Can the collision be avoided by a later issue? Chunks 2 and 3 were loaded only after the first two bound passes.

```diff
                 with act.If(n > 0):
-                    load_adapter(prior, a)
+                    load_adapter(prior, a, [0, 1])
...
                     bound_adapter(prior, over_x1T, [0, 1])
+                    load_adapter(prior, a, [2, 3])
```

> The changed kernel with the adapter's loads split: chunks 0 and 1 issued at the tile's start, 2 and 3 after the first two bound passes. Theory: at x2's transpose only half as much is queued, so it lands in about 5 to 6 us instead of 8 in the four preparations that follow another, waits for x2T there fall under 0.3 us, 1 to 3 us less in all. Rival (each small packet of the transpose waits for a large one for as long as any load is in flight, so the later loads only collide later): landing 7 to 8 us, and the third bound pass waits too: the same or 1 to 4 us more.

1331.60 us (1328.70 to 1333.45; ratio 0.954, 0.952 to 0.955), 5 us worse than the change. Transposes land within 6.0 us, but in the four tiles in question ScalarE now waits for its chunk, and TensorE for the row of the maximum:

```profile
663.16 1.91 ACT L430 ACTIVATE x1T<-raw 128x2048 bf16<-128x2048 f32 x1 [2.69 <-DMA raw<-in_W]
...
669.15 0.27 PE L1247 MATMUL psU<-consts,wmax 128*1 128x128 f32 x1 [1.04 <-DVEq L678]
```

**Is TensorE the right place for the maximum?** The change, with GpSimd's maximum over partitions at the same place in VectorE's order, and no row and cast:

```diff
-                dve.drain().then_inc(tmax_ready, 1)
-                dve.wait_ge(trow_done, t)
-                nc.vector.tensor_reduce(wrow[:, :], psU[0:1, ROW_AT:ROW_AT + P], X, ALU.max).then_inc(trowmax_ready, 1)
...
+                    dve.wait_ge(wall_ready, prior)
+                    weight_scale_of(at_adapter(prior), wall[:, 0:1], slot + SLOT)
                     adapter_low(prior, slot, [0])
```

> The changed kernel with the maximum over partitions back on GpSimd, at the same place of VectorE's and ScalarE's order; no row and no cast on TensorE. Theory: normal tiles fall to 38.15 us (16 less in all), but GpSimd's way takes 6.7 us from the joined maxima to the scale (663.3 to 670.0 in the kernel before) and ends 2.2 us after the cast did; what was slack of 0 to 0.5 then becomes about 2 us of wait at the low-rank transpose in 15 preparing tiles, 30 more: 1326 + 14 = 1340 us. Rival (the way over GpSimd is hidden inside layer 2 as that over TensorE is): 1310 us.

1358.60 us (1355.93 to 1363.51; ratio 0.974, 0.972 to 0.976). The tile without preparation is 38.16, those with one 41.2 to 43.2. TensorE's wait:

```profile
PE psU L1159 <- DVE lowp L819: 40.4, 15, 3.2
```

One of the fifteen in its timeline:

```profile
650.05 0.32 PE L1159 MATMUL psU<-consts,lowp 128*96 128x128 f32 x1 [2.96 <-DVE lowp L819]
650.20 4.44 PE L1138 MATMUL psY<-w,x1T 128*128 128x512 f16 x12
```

▸ Problem details
Go line by line through the material above and return each one that includes "slot".

▸ Result of the task
+                    weight_scale_of(at_adapter(prior), wall[:, 0:1], slot + SLOT)
                     adapter_low(prior, slot, [0])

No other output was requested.